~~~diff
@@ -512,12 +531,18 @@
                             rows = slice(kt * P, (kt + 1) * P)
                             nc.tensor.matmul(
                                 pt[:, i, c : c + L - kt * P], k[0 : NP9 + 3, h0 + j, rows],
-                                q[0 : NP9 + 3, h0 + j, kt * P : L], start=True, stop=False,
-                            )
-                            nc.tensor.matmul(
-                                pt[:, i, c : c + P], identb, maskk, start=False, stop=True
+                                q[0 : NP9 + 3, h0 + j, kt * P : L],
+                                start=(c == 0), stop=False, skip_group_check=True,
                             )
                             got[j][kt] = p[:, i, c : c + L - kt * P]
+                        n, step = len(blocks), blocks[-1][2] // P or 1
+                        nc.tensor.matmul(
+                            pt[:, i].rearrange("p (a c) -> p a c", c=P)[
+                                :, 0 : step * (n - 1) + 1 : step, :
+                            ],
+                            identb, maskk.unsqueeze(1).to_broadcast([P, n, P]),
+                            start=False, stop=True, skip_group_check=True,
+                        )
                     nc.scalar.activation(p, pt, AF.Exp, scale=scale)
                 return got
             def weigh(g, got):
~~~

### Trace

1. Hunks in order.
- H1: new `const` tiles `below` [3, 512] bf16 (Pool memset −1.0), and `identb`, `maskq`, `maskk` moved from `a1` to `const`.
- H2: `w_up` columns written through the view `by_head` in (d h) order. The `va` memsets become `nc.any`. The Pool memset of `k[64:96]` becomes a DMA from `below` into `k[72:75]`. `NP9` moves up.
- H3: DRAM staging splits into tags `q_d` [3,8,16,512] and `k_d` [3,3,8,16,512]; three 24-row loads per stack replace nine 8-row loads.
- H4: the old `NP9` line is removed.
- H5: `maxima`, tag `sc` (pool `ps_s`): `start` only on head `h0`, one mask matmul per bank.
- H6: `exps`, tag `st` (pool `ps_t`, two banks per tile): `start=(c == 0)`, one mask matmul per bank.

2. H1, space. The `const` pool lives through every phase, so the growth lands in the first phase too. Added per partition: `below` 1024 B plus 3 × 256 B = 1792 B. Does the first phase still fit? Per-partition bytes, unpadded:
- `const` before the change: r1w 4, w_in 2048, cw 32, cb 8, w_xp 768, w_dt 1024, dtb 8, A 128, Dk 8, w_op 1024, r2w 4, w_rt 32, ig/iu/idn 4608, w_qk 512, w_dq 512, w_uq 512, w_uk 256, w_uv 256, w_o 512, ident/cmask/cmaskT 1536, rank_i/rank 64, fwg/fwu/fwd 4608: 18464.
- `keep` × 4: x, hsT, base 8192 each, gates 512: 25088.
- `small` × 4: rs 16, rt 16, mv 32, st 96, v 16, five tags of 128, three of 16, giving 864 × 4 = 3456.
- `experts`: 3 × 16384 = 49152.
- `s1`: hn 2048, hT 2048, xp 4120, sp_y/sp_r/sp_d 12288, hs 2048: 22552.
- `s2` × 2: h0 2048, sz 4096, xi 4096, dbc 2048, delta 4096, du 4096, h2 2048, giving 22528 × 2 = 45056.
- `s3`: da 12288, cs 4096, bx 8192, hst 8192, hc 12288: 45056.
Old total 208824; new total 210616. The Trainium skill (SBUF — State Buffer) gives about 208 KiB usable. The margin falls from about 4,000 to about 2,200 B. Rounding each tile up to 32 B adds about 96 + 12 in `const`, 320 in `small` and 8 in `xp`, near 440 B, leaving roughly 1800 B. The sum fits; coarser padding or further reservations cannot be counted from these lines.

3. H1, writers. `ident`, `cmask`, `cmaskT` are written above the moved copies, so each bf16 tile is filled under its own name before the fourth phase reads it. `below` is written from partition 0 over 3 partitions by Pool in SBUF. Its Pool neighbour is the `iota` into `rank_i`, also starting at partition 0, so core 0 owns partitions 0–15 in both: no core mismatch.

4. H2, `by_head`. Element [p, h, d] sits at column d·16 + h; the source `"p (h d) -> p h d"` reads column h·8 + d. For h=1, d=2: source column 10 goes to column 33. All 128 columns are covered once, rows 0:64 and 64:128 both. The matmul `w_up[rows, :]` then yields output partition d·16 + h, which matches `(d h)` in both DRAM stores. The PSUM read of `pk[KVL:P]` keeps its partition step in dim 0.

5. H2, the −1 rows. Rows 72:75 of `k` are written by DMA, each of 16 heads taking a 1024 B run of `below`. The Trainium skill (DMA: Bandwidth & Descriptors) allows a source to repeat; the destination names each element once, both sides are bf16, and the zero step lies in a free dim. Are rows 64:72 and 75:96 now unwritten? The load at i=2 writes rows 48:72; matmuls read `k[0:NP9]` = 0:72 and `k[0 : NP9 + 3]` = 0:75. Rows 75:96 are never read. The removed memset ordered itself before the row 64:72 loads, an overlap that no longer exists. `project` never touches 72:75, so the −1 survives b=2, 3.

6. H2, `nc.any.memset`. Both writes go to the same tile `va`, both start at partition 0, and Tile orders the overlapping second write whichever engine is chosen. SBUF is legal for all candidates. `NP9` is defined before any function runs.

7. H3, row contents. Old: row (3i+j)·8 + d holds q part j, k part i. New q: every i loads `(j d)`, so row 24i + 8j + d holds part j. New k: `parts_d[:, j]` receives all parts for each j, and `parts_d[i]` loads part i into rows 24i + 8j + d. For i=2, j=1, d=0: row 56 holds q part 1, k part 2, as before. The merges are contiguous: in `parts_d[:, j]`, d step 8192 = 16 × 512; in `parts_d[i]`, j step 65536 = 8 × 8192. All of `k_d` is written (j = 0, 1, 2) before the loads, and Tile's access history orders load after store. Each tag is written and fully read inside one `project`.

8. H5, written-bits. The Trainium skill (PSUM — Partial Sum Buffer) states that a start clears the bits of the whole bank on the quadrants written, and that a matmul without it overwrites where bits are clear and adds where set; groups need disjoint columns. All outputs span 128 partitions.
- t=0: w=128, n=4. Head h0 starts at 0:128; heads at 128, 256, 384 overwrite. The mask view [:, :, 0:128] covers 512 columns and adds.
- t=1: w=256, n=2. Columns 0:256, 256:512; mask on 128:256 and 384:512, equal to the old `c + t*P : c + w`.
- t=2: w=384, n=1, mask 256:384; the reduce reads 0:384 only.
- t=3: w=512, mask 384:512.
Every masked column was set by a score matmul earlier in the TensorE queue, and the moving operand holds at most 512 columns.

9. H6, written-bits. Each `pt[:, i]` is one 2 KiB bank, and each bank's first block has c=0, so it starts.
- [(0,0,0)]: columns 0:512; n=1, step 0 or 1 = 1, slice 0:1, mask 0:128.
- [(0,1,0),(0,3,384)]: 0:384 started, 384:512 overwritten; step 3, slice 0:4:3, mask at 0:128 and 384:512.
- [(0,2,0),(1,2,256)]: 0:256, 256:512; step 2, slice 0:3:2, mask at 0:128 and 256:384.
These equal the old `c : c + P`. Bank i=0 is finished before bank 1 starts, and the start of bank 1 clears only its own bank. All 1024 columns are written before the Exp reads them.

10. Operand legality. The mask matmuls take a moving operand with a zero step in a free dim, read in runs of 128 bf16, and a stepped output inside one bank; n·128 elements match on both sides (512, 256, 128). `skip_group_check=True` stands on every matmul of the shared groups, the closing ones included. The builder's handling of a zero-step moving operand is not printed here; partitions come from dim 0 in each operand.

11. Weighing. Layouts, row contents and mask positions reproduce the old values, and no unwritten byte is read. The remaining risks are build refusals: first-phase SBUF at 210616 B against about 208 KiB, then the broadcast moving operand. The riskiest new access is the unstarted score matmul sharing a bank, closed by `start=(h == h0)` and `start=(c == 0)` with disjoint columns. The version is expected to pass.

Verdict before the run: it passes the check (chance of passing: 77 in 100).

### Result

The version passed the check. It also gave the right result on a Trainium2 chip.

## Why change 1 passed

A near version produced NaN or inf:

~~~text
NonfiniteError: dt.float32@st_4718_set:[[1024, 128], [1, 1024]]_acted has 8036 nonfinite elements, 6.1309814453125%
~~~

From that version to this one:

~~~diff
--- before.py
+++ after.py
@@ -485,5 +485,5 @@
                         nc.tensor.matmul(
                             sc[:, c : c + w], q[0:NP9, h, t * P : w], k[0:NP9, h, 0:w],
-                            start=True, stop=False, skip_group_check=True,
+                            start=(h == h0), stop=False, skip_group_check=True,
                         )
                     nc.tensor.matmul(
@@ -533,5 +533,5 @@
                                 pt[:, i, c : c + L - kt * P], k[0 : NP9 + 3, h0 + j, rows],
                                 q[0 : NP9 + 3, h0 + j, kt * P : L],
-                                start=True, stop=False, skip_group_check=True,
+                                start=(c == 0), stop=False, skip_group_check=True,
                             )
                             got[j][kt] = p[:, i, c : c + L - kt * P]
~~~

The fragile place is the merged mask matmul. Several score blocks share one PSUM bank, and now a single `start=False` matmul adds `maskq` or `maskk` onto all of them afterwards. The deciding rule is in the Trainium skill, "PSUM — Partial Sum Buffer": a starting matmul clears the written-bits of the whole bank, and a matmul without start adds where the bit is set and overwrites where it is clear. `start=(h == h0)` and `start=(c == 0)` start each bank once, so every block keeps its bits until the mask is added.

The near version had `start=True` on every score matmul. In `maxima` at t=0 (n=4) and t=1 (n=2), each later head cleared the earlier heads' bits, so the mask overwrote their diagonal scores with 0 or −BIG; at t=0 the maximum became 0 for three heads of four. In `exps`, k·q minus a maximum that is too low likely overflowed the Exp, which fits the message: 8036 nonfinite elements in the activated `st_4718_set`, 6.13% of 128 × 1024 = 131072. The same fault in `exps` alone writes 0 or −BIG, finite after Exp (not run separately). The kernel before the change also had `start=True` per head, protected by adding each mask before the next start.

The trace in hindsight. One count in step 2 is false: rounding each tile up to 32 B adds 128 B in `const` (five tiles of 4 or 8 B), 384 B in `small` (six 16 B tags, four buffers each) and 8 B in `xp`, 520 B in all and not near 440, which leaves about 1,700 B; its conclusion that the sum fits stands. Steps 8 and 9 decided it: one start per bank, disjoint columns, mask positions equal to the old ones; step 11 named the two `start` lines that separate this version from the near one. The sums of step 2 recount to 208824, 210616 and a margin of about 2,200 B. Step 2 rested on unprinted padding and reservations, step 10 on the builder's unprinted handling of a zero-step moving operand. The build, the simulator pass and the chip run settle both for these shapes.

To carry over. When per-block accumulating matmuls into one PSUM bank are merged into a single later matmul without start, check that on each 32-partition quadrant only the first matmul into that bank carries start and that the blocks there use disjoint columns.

§ **EXERCISE GOAL**
In the data above, find each line that has the word "source" and copy it out.

§ **RESPONSE**
4. H2, `by_head`. Element [p, h, d] sits at column d·16 + h; the source `"p (h d) -> p h d"` reads column h·8 + d. For h=1, d=2: source column 10 goes to column 33. All 128 columns are covered once, rows 0:64 and 64:128 both. The matmul `w_up[rows, :]` then yields output partition d·16 + h, which matches `(d h)` in both DRAM stores. The PSUM read of `pk[KVL:P]` keeps its partition step in dim 0.
5. H2, the −1 rows. Rows 72:75 of `k` are written by DMA, each of 16 heads taking a 1024 B run of `below`. The Trainium skill (DMA: Bandwidth & Descriptors) allows a source to repeat; the destination names each element once, both sides are bf16, and the zero step lies in a free dim. Are rows 64:72 and 75:96 now unwritten? The load at i=2 writes rows 48:72; matmuls read `k[0:NP9]` = 0:72 and `k[0 : NP9 + 3]` = 0:75. Rows 75:96 are never read. The removed memset ordered itself before the row 64:72 loads, an overlap that no longer exists. `project` never touches 72:75, so the −1 survives b=2, 3.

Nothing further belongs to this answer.